Terungkap pula kalau gejala jatuh cinta persis sama dengan orang yang mengalami gangguan jiwa obsessive-compulsive. Mulai terpikirkan sekarang, kalau ada calon mertua yang tidak setuju anaknya saling jatuh cinta, bisa diberikan obat anti untuk obsessive-compulsive-nya untuk menggagalkan proses jatuh cintanya. Berarti jatuh cinta itu sangat terukur dan matematis, yang dulu kita kira di awang-awang. Mohon koreksi kalau saya keliru atau membuat Anda jadi malah bingung.

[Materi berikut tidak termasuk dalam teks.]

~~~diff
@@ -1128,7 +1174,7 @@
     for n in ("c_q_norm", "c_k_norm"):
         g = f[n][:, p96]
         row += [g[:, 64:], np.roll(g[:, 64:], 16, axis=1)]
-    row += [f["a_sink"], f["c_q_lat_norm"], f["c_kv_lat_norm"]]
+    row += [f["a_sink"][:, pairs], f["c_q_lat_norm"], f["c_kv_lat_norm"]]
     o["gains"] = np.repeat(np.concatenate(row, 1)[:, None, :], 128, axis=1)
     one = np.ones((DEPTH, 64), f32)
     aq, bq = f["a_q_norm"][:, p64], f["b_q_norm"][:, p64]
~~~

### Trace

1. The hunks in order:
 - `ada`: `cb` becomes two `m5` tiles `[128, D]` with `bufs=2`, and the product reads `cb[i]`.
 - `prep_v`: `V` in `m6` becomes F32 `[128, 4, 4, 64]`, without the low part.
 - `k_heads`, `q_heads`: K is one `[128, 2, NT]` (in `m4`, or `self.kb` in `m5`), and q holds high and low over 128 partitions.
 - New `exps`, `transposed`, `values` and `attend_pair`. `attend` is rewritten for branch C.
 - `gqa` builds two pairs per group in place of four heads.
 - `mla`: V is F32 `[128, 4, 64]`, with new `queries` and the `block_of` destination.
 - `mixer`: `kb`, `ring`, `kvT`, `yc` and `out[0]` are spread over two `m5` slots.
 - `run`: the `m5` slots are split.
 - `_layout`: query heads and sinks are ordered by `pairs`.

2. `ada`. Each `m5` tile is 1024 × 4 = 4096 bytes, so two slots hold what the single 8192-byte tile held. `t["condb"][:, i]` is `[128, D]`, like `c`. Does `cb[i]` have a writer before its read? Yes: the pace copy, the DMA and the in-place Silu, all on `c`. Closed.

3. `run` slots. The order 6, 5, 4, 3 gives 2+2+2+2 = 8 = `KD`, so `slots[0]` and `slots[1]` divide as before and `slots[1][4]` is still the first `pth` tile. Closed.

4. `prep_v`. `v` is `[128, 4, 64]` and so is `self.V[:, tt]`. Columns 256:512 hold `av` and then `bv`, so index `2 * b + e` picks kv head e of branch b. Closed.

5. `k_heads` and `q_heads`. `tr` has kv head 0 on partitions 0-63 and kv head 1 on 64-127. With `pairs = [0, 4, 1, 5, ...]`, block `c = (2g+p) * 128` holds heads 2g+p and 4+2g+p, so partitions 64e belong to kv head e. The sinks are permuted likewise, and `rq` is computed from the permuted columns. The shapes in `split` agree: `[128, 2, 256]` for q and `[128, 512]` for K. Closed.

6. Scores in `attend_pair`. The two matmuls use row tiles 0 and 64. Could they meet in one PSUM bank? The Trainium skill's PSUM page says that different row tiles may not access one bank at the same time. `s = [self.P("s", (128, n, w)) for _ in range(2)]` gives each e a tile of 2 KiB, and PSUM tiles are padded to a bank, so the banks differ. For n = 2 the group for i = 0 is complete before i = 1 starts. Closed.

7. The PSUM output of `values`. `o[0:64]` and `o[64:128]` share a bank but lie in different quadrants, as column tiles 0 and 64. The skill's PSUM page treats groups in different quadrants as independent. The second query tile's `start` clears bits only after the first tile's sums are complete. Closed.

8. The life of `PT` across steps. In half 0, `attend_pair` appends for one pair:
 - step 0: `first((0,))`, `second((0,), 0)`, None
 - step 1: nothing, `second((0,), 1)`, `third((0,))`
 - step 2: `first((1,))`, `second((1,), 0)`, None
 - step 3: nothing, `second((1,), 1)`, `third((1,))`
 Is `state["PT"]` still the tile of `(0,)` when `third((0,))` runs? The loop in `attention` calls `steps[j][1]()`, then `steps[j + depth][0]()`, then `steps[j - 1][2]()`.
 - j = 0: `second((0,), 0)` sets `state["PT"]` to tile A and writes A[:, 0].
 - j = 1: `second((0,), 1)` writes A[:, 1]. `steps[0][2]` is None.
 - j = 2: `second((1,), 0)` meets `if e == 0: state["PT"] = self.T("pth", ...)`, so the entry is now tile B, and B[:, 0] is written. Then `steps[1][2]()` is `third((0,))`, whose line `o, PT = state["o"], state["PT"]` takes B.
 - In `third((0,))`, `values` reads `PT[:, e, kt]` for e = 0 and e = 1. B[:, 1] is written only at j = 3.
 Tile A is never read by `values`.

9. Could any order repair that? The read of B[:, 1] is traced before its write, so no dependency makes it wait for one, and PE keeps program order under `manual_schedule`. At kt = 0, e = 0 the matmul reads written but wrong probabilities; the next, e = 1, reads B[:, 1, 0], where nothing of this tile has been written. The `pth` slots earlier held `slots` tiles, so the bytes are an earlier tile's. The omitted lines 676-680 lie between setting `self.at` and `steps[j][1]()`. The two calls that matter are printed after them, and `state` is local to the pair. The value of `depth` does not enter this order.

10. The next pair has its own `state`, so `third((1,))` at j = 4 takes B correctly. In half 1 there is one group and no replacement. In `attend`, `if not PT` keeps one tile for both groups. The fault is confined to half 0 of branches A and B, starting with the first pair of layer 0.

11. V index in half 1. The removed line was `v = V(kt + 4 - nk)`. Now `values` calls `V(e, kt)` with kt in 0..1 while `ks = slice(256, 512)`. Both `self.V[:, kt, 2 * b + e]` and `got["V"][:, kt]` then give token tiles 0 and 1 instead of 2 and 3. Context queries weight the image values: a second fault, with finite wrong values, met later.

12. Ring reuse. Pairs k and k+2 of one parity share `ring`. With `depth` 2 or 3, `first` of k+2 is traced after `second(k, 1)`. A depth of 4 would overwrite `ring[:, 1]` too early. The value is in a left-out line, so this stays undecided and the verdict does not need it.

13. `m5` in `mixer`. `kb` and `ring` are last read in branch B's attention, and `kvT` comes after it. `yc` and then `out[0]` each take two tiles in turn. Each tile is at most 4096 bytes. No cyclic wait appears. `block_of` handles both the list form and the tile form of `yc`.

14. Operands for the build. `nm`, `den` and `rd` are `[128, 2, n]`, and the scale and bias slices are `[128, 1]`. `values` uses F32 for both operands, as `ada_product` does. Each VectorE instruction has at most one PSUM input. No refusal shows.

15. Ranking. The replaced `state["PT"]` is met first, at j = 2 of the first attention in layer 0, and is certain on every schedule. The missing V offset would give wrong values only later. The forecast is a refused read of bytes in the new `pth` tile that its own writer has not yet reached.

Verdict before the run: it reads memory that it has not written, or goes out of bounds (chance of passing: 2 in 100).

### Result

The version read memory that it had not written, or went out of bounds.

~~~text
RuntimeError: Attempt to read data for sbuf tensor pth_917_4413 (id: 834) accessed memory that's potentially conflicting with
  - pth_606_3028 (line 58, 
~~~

Soal menjadi setia tidaknya orang yang sudah mengaku cinta juga kini kedapatan bersifat matematis dengan ditemukannya hormon kesetiaan di otak. Tikus gurun hanya memilih satu pasangan seks sepanjang hayatnya, belakangan terbukti karena oxytocin dalam darahnya tetap tinggi. Hormon ini yang berpengaruh terhadap kesetiaan cinta. Maka perlu mempertahankan hormon ini dalam darah kalau berharap pasangan kita setia.